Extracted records
= Beginning of Section =

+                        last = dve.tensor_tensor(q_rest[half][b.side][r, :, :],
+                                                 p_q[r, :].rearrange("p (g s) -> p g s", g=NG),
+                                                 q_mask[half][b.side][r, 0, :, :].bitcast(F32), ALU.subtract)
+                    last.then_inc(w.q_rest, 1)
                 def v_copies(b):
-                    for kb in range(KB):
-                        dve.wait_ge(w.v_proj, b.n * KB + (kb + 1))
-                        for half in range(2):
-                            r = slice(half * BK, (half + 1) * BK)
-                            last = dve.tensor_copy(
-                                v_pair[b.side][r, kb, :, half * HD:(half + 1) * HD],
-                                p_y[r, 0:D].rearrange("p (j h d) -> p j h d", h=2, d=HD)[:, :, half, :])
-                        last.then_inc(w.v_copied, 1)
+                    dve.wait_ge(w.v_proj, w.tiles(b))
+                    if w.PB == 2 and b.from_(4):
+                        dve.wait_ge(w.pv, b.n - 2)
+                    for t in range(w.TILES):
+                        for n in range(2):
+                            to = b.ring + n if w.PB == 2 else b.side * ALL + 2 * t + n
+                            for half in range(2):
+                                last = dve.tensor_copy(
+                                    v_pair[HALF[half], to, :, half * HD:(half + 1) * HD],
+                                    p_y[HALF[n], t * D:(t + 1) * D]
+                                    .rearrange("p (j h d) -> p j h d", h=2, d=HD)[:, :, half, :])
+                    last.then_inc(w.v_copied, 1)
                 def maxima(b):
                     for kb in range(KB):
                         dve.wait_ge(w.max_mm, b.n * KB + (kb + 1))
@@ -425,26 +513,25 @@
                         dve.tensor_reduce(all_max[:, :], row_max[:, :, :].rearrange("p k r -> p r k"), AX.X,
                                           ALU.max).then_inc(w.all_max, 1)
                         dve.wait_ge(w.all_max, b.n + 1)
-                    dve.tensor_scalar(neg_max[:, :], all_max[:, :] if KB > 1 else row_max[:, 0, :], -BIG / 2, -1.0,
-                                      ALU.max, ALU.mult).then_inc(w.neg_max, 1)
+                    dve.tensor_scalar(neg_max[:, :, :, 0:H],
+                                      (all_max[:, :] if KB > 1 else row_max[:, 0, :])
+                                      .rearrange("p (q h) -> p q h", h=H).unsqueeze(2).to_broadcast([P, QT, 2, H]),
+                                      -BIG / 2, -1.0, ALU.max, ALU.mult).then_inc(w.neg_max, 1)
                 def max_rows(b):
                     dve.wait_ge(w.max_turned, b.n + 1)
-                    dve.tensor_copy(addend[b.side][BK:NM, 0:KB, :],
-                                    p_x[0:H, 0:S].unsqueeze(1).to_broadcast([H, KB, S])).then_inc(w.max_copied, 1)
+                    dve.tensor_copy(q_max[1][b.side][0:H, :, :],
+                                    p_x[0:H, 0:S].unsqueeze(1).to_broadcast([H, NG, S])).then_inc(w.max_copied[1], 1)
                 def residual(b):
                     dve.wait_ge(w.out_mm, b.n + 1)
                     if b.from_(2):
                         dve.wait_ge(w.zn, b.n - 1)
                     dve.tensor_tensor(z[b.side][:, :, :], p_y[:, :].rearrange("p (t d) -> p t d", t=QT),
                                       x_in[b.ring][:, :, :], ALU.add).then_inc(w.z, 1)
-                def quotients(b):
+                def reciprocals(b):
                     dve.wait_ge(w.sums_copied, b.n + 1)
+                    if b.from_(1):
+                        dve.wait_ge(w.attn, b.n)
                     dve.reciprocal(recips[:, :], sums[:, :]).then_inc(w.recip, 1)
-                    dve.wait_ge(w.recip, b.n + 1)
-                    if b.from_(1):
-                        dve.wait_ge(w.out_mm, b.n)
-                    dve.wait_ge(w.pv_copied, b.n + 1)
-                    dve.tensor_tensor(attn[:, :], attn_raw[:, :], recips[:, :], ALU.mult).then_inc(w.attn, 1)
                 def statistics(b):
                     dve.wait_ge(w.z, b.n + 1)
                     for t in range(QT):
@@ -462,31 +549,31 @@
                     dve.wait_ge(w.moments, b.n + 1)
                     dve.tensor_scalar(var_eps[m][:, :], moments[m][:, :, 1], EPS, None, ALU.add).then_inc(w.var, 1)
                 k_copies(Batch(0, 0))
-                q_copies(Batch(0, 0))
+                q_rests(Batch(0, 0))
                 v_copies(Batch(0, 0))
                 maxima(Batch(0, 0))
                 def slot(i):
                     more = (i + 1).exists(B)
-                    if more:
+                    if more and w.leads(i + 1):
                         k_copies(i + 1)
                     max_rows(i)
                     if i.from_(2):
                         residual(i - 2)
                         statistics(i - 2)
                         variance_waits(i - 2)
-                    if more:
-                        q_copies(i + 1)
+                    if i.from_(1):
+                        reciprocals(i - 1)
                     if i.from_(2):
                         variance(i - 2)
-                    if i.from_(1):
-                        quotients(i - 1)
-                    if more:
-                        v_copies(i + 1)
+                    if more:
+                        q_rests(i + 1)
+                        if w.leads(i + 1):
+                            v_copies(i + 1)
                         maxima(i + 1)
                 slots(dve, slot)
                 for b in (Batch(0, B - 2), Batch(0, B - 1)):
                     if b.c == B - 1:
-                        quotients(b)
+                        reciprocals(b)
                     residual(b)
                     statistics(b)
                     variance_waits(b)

= End of Section =

# Exercise description
The lines above starting at the one that contains "more = (i + 1).exists(B)" and ending at the one that contains "variance_waits(i - 2)" must be transcribed exactly, and no other lines may appear.

# Completed exercise
                     more = (i + 1).exists(B)
-                    if more:
+                    if more and w.leads(i + 1):
                         k_copies(i + 1)
                     max_rows(i)
                     if i.from_(2):
                         residual(i - 2)
                         statistics(i - 2)
                         variance_waits(i - 2)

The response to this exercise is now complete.